Born in New York in 1914, Sontheimer spent his boyhood in France, before earning an engineering degree at the Massachusetts Institute of Technology (MIT), where he developed an enthusiasm for the study of microwave radiation but a severe disappointment with the food served at his fraternity. 

After graduating, he invented a number of technical devices, most notably a microwave direction finder that NASA used in a mission to the moon.  By the end of the 1960s, Sontheimer had founded, made successful, and sold an electronics and engineering company.  Many businessmen would have retired, but Sontheimer grew bored without a project. 

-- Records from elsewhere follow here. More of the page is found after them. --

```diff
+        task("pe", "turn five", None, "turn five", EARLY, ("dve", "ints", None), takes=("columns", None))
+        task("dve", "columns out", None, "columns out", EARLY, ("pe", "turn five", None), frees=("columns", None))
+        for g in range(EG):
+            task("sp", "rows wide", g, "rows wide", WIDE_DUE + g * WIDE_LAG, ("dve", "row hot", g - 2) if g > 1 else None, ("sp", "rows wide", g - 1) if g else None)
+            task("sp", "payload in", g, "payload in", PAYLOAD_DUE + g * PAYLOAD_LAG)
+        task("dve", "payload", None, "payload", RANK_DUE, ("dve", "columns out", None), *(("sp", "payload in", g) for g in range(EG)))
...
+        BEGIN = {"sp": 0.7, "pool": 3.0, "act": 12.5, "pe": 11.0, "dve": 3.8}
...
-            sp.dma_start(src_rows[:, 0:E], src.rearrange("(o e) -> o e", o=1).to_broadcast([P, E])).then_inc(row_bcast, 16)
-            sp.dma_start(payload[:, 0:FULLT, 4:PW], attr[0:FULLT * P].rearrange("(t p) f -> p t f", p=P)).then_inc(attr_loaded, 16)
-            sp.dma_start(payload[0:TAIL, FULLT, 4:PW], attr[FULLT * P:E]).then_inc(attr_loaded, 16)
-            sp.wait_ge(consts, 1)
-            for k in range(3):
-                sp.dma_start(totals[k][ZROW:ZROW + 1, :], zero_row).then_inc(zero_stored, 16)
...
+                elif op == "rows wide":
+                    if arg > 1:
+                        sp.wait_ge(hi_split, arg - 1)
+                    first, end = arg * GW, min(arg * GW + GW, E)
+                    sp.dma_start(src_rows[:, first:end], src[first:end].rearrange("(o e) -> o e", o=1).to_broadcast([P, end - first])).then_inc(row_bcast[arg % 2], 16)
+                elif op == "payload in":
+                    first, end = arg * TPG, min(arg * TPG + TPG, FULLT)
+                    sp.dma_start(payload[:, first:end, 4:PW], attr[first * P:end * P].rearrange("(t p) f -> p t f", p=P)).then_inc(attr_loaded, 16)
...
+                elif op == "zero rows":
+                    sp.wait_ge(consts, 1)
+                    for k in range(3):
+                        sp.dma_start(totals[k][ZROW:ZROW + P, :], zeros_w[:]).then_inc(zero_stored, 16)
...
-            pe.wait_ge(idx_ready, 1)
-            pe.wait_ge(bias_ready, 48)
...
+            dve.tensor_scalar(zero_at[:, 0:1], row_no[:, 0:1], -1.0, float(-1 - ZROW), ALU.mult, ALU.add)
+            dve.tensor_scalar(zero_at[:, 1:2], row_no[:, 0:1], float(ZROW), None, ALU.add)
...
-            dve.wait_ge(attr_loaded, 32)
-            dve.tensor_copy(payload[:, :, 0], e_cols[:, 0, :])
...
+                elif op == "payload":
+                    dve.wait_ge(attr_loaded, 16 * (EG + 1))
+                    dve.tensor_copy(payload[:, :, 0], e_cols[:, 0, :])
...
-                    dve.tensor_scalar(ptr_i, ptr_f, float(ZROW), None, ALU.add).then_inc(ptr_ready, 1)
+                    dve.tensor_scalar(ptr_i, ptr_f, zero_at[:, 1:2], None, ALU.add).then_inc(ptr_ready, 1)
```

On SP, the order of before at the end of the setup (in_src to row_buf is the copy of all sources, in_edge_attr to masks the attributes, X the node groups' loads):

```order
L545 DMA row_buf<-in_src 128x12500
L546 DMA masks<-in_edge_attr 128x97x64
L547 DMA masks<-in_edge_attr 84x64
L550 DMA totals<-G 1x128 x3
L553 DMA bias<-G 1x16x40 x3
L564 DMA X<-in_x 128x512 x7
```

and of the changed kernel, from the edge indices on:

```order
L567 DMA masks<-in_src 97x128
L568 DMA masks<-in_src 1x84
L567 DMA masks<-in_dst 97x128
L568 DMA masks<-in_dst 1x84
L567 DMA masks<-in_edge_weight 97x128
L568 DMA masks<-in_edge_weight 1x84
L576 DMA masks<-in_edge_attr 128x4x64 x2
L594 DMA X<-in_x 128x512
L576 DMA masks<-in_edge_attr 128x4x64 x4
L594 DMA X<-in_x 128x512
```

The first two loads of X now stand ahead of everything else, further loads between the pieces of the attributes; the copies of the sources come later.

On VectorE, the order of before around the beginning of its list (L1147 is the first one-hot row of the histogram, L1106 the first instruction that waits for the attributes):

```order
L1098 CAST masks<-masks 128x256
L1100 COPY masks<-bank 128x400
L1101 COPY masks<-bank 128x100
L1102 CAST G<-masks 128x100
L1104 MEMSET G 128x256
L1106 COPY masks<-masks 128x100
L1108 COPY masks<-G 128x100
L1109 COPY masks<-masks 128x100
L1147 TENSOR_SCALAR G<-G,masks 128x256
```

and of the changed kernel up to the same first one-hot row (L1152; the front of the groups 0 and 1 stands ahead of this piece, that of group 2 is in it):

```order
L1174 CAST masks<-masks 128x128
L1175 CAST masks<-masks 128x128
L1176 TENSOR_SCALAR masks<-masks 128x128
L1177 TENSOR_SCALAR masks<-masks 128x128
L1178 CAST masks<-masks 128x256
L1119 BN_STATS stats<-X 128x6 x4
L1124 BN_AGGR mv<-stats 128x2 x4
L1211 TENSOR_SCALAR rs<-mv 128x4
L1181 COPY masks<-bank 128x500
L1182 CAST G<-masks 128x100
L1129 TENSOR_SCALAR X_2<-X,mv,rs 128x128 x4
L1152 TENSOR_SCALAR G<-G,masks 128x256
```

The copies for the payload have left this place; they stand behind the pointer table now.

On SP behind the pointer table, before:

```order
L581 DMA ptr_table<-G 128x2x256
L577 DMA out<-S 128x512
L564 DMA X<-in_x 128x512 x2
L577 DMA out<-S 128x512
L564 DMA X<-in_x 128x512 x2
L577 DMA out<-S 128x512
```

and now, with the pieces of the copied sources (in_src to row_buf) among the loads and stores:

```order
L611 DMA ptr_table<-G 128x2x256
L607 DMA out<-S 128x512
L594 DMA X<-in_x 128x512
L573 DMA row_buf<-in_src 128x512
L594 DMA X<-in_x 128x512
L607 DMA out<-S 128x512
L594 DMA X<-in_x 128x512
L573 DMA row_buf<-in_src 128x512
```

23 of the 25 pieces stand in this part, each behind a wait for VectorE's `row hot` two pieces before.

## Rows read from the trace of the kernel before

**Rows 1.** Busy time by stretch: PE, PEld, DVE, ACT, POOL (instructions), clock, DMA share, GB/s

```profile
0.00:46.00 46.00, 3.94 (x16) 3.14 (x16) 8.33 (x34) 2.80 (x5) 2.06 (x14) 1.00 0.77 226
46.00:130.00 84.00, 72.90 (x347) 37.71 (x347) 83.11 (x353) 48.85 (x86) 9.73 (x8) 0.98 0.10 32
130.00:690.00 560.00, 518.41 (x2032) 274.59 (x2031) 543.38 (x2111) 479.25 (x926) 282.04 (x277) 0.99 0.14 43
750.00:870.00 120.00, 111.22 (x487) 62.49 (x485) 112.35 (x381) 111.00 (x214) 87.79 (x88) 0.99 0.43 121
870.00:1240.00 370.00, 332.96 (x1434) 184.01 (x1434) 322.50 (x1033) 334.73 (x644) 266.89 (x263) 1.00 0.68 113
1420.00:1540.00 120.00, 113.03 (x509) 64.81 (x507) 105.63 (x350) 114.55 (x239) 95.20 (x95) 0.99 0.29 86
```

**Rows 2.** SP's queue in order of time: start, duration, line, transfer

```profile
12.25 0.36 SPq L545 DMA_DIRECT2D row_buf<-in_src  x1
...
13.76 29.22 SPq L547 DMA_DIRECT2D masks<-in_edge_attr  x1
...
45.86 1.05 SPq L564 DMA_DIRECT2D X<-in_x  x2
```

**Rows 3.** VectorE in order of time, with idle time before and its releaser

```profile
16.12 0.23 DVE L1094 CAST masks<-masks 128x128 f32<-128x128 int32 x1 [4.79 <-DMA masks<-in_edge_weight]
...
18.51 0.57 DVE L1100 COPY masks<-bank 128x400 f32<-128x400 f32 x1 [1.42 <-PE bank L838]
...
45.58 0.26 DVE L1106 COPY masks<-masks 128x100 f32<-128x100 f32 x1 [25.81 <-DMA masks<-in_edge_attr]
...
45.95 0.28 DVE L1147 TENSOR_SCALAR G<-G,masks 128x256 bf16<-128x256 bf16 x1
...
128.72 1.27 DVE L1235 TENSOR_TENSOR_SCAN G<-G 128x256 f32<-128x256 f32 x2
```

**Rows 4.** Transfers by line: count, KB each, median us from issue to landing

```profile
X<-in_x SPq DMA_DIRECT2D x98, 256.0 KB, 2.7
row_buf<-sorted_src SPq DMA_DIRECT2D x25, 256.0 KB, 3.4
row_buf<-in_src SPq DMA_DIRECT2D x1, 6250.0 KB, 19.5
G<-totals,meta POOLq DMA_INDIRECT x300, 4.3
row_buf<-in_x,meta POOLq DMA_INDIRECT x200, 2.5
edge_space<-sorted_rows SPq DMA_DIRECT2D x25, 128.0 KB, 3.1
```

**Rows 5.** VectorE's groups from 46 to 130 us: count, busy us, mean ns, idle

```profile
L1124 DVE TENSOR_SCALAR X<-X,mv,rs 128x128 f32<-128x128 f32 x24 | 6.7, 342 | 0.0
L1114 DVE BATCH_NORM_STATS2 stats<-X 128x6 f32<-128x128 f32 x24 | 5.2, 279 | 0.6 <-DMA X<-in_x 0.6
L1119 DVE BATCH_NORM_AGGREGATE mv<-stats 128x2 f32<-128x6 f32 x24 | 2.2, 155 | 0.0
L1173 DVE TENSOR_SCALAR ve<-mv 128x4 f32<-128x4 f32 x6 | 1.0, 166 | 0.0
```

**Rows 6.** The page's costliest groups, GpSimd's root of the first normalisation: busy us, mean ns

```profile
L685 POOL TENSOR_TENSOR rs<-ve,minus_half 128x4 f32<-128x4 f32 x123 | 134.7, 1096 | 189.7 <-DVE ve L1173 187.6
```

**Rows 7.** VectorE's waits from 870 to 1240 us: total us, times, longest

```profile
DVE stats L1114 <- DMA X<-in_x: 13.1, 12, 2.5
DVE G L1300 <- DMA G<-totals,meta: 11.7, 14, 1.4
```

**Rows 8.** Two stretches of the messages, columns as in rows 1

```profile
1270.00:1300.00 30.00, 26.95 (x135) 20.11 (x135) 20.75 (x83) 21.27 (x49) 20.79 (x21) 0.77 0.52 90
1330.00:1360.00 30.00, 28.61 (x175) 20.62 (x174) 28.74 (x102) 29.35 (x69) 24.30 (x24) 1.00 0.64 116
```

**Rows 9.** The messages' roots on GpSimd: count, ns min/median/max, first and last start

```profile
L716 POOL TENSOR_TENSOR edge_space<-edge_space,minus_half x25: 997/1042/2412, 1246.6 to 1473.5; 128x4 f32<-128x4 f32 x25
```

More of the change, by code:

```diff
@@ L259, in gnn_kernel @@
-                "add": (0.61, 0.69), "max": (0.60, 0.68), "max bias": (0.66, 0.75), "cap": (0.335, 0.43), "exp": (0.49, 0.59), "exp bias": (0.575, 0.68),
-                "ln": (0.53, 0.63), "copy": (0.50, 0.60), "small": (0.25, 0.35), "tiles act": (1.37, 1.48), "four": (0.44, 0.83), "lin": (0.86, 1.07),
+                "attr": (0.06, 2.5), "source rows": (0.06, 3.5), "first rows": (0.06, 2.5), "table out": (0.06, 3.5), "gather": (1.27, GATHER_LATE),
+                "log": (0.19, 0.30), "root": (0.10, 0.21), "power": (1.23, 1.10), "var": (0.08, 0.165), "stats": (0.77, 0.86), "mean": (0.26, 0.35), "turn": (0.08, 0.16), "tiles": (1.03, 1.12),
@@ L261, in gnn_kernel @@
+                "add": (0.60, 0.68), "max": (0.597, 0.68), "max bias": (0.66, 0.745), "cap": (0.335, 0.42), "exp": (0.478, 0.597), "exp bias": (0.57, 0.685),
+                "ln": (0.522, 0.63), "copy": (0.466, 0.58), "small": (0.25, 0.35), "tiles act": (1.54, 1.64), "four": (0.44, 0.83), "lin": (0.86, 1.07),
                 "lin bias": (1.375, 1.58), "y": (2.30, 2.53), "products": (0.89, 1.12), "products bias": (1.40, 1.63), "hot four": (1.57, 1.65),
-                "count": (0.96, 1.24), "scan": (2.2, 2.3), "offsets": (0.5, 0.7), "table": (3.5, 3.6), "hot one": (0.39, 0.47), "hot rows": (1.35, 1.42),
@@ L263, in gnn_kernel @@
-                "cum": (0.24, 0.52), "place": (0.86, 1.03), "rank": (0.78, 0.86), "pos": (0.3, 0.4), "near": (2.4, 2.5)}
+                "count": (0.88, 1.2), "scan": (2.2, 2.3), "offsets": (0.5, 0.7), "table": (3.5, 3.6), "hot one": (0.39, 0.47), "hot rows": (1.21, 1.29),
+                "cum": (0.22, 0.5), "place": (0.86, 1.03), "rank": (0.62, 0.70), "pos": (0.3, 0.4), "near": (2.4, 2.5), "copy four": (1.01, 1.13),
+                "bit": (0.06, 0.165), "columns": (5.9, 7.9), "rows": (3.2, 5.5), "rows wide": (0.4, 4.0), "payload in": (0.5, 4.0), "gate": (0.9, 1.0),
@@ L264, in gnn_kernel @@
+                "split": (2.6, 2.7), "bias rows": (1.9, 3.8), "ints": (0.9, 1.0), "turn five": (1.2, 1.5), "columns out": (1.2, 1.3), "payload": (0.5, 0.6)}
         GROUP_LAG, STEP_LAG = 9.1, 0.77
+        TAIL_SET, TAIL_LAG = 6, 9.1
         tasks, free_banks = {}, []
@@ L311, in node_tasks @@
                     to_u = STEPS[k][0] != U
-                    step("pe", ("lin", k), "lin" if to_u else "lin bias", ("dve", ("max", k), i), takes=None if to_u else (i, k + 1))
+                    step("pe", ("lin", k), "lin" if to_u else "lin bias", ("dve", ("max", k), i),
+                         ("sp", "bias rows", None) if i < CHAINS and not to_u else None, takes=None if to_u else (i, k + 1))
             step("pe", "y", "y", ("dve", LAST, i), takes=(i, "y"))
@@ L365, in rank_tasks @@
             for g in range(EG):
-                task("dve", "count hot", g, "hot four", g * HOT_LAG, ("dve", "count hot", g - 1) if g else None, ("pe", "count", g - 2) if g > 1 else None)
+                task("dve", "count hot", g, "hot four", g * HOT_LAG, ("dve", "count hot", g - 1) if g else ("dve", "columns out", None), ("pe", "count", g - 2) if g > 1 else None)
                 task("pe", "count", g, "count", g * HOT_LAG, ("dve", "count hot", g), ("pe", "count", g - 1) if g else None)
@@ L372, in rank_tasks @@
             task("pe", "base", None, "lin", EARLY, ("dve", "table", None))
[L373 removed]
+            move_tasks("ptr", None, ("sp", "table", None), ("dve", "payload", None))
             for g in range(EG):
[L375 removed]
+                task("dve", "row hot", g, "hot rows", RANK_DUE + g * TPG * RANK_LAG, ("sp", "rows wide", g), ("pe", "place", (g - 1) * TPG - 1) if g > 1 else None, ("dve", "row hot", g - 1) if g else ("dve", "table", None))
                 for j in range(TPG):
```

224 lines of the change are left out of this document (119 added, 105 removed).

In 1971, he decided to combine his business and technology expertise with his longtime love of cooking, and returned to France for inspiration.  At a cookery show, Sontheimer discovered an elaborate industrial blender, which he saw could be adapted for the home.  After a quick licensing agreement, and more than a year of painstaking modifications to every element of the device down to its name, Sontheimer marketed his “Cuisinart” (1973). 

It took two years for the public to realize this was not just a fancy toy but a practical and versatile appliance, which could do all the chopping, grinding and blending of a standard blender, plus slicing, grating, kneading, and more - even in the hands of a modest cook.  Often imitated but never equaled, since the mid-70s the Cuisinart® has been considered an indispensable item in many homes. 

After selling the Cuisinart® company in 1987 for $42 million, Sontheimer finally focused on cooking, co-producing two cookbooks and a magazine.  But it is as an inventor that he is best known. In his honor, MIT’s Mechanical Engineering Department created the Carl G. Sontheimer Prize for Excellence in Innovation and Creativity in Design. 

Sontheimer died in 1998 at the age of 83.